Lance rolled his eyes at him. “Keeeeith, your boyfriend won’t hand his goods!” Lance whined, pawing at Keith’s shoulder.

“Pfft, Lance, you can’t just say things like that!” Keith laughed, burrowing even deeper on Shiro’s chest. They occupied much of the couch’s space where Shiro sat at the corner and Keith languidly leaning on Shiro’s side with his feet on the remaining space.

They look comfy, Lance thought as he tried to grab Shiro’s bowl.

“No! You’re gonna ruin it with your ice cream!” Shiro refused to hand over the bowl, enjoying the way Lance tried to reach for it.

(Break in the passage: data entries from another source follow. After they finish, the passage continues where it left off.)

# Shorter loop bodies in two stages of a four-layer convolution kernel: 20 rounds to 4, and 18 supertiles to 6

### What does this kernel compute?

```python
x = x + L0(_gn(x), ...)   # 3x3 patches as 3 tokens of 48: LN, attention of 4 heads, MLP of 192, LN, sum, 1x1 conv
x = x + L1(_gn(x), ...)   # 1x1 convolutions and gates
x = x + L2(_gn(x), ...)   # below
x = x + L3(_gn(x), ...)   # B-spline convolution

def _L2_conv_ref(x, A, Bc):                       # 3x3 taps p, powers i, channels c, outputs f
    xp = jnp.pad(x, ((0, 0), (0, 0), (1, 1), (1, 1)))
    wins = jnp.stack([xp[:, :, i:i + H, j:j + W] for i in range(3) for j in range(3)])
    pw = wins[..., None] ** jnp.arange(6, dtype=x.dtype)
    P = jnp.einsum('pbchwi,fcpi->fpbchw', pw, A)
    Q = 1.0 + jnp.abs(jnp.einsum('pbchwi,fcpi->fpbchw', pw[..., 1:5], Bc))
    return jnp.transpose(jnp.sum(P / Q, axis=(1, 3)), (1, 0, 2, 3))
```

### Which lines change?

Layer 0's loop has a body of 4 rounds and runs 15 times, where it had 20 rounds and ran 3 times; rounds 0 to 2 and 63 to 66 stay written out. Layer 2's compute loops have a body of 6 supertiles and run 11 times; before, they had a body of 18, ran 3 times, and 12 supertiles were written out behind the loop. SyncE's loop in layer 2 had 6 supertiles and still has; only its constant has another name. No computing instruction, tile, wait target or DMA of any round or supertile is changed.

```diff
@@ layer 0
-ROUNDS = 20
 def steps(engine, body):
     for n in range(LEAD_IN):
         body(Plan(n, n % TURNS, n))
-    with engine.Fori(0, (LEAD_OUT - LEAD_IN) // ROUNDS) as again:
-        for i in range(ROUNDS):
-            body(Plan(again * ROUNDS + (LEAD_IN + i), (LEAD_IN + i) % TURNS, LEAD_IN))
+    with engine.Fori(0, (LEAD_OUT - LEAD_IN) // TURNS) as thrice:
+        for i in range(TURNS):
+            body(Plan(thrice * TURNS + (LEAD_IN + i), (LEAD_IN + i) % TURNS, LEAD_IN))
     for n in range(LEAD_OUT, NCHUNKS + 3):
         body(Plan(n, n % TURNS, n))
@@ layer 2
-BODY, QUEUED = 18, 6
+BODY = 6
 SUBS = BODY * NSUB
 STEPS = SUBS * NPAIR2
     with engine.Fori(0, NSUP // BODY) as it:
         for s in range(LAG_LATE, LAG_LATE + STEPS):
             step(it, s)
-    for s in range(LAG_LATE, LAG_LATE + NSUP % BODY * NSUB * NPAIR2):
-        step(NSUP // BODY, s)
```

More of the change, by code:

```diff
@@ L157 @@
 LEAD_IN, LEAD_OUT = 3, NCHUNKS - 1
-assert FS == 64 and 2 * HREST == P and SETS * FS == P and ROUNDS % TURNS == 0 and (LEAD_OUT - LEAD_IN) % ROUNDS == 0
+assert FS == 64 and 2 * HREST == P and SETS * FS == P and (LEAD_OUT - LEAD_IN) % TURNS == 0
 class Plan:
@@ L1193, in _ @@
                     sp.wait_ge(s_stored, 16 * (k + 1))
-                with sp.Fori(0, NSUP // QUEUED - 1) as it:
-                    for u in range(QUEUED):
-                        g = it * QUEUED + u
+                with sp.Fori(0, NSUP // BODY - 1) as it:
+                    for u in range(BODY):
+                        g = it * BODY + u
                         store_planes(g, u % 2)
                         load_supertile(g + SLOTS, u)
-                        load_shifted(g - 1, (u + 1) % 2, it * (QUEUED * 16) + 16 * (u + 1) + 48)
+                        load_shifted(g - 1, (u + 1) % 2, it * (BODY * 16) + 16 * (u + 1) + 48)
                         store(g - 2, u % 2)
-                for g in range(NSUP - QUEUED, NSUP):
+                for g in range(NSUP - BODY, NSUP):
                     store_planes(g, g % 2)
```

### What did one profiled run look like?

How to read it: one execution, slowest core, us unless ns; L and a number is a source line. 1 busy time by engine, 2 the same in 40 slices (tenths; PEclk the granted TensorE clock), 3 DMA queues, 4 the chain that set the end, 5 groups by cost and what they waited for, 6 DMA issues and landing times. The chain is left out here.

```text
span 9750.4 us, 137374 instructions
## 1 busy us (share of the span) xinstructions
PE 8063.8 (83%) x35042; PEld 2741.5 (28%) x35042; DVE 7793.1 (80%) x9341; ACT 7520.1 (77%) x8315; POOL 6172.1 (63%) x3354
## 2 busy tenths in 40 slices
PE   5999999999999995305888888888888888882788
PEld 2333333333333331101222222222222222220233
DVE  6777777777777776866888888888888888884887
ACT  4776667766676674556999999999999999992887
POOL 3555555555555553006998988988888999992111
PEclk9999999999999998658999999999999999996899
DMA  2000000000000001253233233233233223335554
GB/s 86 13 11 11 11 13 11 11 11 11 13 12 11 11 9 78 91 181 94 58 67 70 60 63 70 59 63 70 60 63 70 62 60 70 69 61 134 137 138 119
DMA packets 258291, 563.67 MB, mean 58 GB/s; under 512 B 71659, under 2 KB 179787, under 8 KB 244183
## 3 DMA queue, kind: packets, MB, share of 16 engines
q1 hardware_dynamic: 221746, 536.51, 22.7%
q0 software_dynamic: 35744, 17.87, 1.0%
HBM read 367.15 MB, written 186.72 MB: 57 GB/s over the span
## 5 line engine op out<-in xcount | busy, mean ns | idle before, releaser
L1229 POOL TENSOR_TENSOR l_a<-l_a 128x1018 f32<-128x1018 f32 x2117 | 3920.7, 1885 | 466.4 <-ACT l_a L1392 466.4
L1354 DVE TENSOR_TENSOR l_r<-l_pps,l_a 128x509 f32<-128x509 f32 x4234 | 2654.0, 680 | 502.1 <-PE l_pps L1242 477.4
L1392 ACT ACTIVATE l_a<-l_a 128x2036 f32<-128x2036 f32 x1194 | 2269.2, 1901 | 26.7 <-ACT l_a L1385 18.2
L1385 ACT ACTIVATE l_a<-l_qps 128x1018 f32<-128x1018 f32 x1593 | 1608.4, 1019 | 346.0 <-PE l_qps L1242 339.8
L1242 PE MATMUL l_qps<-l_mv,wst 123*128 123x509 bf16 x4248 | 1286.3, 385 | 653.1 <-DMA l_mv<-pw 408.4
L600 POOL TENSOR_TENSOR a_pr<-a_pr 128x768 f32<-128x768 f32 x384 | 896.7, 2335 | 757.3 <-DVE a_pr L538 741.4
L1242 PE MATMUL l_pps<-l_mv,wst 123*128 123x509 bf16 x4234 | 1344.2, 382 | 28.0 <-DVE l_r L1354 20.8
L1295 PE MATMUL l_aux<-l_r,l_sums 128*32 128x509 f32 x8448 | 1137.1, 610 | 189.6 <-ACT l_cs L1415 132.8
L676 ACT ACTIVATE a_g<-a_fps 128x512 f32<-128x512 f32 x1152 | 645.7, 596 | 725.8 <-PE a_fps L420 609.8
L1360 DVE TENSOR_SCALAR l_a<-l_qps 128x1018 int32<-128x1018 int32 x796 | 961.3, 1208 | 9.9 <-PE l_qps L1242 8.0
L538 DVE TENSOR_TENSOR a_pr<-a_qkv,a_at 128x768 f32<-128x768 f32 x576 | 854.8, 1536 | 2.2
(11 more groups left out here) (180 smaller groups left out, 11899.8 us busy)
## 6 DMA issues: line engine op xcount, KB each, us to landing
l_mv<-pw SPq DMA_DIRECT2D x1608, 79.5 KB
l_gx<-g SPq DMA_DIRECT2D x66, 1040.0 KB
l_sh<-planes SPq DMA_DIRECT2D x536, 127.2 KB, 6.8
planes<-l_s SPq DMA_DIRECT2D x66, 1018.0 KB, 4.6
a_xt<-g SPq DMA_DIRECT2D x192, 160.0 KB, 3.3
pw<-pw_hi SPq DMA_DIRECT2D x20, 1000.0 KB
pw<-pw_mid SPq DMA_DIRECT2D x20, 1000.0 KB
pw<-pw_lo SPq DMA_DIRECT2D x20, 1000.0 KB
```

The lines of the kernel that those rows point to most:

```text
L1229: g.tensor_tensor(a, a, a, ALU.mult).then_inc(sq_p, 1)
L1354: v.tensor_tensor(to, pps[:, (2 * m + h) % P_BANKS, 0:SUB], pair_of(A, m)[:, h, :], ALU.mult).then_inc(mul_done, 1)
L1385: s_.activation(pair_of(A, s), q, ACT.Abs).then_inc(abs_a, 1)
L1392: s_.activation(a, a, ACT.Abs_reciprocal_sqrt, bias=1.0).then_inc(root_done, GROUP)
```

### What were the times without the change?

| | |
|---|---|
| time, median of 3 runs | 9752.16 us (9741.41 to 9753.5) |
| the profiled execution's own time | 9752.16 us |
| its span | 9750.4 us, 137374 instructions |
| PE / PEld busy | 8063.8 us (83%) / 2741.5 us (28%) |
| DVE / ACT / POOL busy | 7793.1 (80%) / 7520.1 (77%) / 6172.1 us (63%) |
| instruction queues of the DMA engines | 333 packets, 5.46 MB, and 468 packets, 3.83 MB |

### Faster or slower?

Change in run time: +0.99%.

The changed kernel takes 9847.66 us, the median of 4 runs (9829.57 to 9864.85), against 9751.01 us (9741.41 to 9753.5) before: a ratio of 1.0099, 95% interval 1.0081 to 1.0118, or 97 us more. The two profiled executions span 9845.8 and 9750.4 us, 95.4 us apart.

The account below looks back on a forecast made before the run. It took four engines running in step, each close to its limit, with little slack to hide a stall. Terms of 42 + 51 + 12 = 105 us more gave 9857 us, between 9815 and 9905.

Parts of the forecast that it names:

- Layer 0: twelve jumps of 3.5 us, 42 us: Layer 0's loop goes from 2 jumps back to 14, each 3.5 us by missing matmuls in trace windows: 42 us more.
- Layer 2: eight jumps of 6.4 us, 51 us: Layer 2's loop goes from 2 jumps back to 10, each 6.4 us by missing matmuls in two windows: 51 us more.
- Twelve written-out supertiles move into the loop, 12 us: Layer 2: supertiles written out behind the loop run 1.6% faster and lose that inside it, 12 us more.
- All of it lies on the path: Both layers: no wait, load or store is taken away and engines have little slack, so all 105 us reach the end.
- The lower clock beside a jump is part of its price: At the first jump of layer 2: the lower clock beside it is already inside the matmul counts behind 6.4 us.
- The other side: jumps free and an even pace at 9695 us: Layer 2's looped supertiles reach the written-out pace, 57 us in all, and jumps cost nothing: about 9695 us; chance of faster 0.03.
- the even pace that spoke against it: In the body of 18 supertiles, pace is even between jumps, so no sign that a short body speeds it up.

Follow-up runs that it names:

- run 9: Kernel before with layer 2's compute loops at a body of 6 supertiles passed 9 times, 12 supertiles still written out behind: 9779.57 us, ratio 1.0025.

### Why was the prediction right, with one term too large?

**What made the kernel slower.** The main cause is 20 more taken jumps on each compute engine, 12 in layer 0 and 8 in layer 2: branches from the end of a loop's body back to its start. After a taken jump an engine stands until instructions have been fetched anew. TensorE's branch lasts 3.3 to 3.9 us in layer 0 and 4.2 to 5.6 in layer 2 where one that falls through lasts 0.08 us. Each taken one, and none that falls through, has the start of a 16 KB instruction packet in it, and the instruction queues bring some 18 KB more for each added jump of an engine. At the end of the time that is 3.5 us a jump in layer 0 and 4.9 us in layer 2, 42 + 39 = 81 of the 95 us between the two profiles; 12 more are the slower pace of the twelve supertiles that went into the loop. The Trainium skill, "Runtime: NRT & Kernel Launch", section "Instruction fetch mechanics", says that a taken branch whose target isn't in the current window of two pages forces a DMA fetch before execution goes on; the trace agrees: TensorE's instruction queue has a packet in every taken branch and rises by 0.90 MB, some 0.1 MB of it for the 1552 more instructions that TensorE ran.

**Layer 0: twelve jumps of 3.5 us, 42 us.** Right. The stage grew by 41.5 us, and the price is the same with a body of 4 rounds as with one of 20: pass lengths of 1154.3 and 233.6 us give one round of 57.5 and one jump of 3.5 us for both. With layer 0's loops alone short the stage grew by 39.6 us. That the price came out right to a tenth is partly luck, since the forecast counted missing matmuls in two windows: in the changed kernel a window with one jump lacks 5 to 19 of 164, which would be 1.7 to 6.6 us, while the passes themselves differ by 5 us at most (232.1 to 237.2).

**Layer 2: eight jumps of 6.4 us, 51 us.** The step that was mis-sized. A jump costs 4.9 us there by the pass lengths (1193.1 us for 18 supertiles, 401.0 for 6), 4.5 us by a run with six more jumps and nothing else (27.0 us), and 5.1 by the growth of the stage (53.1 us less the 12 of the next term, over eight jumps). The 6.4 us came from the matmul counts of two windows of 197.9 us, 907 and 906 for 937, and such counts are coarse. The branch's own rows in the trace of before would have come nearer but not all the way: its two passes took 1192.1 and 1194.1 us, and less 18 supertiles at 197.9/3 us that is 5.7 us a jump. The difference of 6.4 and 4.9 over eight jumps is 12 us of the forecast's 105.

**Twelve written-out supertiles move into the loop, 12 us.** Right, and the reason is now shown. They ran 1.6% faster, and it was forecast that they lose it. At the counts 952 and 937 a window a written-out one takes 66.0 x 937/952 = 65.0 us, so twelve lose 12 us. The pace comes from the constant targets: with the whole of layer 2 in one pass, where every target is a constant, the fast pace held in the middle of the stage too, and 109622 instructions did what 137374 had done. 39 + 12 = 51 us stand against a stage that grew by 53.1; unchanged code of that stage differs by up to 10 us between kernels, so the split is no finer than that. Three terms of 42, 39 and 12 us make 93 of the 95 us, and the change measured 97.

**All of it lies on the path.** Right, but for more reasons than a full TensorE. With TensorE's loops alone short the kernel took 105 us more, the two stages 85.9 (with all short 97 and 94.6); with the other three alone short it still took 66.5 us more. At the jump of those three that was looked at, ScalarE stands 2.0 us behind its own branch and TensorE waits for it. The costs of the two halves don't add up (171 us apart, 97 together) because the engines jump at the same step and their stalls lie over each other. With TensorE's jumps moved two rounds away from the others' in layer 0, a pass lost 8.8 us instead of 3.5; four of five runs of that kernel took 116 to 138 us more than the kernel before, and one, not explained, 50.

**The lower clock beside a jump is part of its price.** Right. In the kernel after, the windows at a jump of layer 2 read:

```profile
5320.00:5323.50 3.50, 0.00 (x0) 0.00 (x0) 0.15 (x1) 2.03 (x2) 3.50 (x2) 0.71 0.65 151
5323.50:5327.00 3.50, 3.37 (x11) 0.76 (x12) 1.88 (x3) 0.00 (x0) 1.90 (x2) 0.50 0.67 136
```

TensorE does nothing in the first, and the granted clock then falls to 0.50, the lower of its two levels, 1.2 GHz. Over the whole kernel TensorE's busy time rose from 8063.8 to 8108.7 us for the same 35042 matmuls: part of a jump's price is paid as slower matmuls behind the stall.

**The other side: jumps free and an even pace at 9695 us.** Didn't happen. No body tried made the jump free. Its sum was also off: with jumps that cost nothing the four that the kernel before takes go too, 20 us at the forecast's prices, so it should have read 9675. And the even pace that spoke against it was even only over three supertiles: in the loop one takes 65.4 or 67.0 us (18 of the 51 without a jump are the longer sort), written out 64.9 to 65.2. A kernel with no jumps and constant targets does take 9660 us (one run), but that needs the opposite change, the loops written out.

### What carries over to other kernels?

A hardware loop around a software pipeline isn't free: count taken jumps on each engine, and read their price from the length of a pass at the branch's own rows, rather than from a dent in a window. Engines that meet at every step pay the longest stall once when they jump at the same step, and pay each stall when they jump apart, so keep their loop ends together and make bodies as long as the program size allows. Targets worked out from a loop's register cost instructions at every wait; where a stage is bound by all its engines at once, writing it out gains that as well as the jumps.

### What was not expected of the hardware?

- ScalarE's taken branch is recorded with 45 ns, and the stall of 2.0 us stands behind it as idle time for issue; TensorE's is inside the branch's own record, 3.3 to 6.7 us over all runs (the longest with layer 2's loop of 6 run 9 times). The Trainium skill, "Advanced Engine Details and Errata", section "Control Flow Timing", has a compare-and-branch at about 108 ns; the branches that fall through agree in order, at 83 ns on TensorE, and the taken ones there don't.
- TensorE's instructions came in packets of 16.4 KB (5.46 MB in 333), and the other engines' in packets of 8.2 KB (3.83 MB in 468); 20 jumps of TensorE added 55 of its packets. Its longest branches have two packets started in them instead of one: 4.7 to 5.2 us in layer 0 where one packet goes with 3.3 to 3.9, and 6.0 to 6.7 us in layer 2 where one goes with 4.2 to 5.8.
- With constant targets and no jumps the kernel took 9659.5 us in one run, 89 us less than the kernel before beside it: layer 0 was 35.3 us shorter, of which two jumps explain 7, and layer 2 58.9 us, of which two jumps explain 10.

Shiro has to admit that it was fun hanging out with Lance. It was like he was friends with him too.

They’ve been eating cookies and ice cream for a while now, and he very much enjoyed Lance’s company. Of course it’s also a plus how Lance made Keith smile. He can see now that Keith and Lance truly had years of friendship connecting them in a way that it’s fascinating to watch. Whenever Keith would recall a certain event in their younger years, Lance would smile wide and continue the story with much enthusiasm that all you could do was listen and smile back.

Given the fact that they had a rocky reunion, you wouldn’t know that they just had a confrontation a while ago with the way they were talking to each other. Keith was relaxed in his arms, laughing and eating melting ice cream. That’s all he could ask for.

“Cmon, Shiro. Pleeease?” Lance leaned in further, his hand digging on the sofa’s surface between his legs and his chest near his. His face was close too and he was struck with how blue his eyes were.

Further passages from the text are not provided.